Carbon and oxygen isotopes at Lastarria and Isluga
The bulk magmatic plumes at Lastarria and Isluga have CO2 with nearly identical δ13CCO2 (+0.76‰ to +0.77‰; Table 1, Fig. 7). No δ13CCO2 values have been published for Isluga, but the pure volcanic δ13CCO2 we estimate for Lastarria is higher than previously reported for fumaroles (−4.13‰ to −0.42‰; Aguilera et al. 2012). The heavy carbon signatures we have measured are within the range of δ13C in carbonate from drill cores in the Nazca plate offshore of the CVZ (Wara and Ravelo 2006; Tiedemann et al. 2007), which makes up a significant proportion of subducting slab material (Mix et al. 2003). Although contributions from the mantle and/or organic carbon cannot be quantified based on δ13CCO2 alone, incorporation of either would serve to offset δ13CCO2 values to lower values, and we infer that they must make subordinate contributions to the bulk plume carbon of these volcanoes (Fig. 7). This is consistent with previous estimates that >80% of carbon at arc volcanoes is slab-derived (Varekamp et al. 1992; Sano and Marty 1995; Snyder et al. 2001), and that total organic carbon and pelagic sediment abundances are low in the Nazca plate offshore of the CVZ (Mix et al. 2003).

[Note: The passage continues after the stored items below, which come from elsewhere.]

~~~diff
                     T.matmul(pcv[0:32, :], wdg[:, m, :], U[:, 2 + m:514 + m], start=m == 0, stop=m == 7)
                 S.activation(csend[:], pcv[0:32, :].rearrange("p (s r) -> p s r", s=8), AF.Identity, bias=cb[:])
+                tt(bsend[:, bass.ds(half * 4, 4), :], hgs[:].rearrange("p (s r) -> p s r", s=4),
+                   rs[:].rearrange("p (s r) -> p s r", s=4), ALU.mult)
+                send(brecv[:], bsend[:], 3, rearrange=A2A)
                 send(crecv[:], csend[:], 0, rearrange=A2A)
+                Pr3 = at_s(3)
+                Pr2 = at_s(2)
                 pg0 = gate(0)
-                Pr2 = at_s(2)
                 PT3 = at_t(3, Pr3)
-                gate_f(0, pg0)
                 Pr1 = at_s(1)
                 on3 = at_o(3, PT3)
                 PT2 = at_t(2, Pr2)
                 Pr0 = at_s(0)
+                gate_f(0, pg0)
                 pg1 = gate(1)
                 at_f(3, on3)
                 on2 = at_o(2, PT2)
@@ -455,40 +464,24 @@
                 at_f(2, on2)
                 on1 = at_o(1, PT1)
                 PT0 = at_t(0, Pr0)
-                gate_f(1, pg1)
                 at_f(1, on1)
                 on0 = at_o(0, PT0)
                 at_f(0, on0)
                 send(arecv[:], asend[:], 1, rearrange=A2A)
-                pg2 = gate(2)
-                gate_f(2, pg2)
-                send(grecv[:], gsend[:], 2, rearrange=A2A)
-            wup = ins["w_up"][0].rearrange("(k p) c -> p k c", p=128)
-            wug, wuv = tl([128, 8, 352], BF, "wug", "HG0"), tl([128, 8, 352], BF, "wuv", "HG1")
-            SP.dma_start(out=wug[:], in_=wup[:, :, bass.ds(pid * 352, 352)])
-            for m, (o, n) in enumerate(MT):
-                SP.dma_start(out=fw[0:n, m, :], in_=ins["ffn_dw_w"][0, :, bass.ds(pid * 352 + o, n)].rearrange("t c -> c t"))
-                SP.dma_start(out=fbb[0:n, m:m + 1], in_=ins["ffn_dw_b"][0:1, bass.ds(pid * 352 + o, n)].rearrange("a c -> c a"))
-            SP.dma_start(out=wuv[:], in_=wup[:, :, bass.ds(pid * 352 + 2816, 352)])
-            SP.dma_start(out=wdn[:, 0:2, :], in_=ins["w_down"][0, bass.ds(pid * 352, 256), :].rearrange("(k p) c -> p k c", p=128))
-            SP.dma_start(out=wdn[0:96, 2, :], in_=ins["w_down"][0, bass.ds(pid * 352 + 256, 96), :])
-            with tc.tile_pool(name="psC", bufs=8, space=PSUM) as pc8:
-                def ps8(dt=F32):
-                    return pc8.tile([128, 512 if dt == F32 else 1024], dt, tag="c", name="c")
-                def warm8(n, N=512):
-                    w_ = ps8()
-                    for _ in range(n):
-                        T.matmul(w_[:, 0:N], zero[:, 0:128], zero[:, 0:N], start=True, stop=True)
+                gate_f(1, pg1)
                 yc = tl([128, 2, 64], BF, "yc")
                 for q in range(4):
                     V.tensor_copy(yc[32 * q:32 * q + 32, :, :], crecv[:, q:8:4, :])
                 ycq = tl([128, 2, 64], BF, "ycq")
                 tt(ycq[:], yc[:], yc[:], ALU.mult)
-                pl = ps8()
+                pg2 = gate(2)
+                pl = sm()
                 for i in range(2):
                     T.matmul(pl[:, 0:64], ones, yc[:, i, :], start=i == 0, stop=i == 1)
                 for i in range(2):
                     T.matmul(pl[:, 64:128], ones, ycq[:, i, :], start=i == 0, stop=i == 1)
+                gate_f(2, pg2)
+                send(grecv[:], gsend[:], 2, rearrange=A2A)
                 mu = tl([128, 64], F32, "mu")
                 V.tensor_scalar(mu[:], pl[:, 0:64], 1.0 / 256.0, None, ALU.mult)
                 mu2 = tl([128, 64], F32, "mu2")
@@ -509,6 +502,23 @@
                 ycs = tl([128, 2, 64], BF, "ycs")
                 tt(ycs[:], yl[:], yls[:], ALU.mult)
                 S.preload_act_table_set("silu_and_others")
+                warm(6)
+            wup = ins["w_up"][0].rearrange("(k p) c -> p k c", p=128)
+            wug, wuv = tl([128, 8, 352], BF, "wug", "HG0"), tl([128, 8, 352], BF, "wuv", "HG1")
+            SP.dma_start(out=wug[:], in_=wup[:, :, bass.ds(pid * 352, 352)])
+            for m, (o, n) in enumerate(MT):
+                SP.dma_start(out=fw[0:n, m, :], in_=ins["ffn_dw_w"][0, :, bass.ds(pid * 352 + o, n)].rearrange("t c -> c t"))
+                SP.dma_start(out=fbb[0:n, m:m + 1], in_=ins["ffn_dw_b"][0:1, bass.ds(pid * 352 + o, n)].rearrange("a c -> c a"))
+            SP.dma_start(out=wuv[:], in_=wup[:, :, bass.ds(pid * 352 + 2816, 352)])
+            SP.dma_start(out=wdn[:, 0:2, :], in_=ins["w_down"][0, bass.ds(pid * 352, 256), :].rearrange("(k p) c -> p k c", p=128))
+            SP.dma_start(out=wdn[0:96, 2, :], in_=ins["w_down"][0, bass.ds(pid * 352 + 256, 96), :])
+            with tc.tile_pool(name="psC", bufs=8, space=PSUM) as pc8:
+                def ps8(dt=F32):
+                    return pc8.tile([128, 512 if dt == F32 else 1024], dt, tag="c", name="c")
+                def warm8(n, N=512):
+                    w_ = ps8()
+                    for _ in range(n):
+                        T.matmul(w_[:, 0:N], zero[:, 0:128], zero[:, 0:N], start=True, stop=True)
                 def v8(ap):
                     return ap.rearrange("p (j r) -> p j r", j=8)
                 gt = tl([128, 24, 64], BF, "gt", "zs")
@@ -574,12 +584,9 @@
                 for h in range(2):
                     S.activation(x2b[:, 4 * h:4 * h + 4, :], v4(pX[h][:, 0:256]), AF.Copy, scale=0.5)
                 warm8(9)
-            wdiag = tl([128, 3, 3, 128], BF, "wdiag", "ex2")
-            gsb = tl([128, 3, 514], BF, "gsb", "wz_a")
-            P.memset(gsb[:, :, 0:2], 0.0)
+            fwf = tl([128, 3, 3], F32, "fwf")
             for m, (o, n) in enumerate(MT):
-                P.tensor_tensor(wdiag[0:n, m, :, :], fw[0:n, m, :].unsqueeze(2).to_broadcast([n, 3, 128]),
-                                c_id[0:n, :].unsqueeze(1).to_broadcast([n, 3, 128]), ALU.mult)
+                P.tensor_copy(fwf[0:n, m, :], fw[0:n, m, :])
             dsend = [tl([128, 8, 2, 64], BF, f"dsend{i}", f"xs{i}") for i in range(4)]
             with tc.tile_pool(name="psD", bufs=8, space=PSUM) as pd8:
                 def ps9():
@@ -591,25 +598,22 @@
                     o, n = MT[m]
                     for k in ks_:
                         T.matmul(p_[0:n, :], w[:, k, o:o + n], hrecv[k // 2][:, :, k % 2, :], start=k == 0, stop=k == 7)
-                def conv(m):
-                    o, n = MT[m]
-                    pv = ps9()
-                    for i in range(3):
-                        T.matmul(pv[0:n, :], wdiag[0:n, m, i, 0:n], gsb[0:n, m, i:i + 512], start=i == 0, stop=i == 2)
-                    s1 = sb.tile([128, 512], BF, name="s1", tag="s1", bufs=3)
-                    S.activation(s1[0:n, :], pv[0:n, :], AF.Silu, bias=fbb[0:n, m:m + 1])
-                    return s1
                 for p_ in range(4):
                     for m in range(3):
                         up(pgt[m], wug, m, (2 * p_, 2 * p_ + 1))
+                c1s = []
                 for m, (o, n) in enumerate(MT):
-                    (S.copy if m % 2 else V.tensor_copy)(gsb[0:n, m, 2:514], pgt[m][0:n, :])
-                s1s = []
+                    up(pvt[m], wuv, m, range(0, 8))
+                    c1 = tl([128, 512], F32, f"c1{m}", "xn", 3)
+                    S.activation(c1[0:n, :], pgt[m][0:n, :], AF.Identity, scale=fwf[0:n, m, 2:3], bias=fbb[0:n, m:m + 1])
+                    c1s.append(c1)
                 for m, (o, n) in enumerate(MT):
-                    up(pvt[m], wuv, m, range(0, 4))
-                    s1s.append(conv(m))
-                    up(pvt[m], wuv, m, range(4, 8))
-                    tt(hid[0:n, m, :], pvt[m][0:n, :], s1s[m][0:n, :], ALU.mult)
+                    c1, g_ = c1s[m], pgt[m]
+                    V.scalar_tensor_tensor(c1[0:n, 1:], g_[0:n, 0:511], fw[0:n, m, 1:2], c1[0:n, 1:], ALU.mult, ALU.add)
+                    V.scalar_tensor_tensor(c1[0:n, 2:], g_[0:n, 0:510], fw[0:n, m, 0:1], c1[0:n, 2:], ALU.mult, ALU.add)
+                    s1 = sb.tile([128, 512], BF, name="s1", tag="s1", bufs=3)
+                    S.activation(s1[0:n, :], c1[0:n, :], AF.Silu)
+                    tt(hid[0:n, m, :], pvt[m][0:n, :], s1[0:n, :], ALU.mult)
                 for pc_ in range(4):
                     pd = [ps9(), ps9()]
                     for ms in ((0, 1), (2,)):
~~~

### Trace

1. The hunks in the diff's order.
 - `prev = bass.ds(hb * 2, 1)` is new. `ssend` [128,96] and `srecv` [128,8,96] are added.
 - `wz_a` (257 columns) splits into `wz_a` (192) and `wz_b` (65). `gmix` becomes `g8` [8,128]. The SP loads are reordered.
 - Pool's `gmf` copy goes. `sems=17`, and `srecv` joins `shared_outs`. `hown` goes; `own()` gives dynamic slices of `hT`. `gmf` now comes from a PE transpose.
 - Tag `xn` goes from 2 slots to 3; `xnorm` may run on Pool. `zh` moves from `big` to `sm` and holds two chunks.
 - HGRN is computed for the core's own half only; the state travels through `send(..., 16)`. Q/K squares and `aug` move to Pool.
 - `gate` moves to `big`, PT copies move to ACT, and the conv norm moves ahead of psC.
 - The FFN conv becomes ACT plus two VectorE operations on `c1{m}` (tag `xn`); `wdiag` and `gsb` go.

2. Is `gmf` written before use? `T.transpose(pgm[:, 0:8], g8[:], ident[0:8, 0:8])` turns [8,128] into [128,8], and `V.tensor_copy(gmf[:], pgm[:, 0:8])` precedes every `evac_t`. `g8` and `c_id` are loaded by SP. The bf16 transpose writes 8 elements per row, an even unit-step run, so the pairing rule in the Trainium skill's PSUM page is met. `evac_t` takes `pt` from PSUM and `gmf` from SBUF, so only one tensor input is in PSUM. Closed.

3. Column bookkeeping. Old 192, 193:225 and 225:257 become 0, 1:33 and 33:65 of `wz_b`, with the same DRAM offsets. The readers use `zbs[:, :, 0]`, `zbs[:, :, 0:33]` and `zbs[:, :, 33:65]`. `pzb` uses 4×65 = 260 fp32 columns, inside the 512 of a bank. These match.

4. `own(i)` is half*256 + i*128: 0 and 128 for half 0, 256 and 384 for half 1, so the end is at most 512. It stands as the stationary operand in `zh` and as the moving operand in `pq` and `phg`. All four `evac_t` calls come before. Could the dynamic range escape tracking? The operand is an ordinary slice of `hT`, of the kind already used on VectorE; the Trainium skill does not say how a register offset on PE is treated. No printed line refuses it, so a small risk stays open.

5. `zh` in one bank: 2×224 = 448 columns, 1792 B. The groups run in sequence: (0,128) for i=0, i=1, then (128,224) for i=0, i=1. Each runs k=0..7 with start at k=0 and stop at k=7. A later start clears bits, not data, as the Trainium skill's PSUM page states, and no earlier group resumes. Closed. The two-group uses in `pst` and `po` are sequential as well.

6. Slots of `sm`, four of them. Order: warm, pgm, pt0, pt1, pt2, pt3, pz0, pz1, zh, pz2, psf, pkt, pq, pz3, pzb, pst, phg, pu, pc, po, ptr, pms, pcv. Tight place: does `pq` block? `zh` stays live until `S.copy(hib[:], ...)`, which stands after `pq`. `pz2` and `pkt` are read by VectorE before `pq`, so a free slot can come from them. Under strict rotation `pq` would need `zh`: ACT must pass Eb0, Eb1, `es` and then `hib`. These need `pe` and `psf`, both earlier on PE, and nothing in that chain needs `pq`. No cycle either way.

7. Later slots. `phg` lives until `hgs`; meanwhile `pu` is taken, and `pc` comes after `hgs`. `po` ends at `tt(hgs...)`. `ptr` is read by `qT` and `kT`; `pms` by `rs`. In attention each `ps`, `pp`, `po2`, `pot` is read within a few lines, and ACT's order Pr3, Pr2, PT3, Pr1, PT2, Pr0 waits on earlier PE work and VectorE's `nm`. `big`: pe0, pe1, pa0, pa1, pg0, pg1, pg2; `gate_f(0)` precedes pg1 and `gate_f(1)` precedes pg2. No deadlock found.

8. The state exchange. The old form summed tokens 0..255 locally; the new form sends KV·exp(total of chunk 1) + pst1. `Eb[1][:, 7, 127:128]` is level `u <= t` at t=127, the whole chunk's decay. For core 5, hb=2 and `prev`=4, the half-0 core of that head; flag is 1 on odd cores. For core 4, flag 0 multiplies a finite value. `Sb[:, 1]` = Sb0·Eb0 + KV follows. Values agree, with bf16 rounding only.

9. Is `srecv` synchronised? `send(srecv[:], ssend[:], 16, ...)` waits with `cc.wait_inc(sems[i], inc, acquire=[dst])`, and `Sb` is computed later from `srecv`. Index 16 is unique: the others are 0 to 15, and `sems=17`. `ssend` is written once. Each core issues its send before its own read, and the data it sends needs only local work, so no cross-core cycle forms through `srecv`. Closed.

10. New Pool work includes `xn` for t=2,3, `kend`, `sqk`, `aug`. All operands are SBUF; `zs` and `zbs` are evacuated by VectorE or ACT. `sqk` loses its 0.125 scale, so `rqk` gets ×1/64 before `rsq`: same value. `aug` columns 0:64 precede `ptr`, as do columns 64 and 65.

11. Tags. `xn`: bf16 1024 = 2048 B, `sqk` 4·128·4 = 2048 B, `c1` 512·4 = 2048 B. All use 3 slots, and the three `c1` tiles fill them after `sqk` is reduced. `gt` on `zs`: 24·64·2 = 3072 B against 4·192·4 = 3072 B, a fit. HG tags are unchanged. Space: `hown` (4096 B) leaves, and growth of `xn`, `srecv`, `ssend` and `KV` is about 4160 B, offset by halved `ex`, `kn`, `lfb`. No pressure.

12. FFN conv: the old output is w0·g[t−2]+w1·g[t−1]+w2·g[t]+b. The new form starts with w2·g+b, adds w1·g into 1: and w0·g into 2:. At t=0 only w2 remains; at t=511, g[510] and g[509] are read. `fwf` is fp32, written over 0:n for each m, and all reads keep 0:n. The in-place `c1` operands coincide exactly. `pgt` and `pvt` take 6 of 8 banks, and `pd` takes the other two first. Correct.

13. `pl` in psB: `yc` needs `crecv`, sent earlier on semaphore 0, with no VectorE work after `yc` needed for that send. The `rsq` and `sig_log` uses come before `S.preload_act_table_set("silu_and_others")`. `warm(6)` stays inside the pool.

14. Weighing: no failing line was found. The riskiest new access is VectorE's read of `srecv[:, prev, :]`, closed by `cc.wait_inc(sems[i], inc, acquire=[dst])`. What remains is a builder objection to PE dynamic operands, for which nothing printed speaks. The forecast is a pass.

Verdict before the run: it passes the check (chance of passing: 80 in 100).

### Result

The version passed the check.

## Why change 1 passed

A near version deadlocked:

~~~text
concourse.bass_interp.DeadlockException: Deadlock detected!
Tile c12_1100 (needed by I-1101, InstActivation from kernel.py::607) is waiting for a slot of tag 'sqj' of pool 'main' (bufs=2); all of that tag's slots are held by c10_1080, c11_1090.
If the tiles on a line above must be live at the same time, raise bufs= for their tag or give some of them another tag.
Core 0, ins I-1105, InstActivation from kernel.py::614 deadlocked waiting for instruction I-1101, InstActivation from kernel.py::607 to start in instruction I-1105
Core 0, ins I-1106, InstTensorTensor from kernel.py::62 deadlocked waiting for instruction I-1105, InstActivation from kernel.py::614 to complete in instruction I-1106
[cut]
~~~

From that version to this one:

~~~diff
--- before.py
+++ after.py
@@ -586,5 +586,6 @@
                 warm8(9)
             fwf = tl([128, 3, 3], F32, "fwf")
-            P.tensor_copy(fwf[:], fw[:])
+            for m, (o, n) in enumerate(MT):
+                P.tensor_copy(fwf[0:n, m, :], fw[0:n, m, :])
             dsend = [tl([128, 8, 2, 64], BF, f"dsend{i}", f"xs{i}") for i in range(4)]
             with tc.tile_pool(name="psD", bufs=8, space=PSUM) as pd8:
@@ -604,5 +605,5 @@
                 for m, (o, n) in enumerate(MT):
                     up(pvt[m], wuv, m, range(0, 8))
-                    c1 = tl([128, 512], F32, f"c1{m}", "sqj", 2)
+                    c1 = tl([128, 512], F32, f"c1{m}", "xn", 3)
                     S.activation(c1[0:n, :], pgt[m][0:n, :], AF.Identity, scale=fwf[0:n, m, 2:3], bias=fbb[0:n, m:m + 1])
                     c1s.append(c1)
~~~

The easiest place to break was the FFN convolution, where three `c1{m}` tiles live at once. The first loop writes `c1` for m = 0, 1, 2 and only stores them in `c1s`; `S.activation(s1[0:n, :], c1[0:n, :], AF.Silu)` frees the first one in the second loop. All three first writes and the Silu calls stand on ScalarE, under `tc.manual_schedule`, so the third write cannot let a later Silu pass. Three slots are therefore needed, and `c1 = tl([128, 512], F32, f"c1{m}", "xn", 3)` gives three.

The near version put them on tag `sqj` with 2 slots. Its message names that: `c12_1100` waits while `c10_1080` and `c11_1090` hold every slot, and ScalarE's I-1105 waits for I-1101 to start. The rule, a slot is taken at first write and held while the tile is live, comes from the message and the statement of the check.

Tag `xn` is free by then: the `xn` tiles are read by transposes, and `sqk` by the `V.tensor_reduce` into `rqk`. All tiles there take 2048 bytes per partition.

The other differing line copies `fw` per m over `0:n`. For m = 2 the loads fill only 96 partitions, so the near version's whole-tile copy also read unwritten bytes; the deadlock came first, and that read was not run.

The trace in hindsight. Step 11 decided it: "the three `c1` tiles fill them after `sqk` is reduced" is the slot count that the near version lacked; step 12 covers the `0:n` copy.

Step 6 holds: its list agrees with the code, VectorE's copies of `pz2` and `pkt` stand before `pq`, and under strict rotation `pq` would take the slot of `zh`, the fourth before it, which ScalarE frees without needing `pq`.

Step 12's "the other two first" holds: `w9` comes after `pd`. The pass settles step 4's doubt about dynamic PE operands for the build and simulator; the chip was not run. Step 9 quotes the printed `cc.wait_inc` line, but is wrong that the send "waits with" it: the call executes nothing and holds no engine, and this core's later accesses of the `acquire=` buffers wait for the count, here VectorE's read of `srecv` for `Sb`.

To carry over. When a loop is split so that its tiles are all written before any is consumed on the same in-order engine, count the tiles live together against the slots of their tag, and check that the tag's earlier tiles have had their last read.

The plumes at Lastarria and Isluga are also rich in 18O (Table 1). The δ18OH2O+CO2 at Lastarria falls within the range of “andesitic water” (altered slab pore water; Taran et al. 1989; Giggenbach 1992) and at Isluga falls midway between the andesitic water and carbonate fields. Both andesitic water and carbonate are slab components. Therefore, after taking 18O fractionation between H2O and CO2 into account (Chiodini et al. 2000), the total oxygen in these magmatic plumes also appears to be slab-derived (Eiler et al. 1998). Data on δ18O alone are insufficient for determining if the plumes of Lastarria and Isluga have experienced some negative shift due to interaction with meteoric water, but previous work using δ18OH2O and δD at Lastarria showed that water at Lastarria is unaffected by this process (at least during the sampling period covered by Aguilera et al. 2012). Assuming our oxygen isotopic data to be representative of magmatic components, Lastarria’s lower δ18OH2O+CO2 might represent a locally greater proportion of altered pore water in the downgoing slab, the Nazca plate dipping more shallowly (Cahill and Isacks 1992) and having lower density (Tassara et al. 2006) toward the southern end of the CVZ (Fig. 1a).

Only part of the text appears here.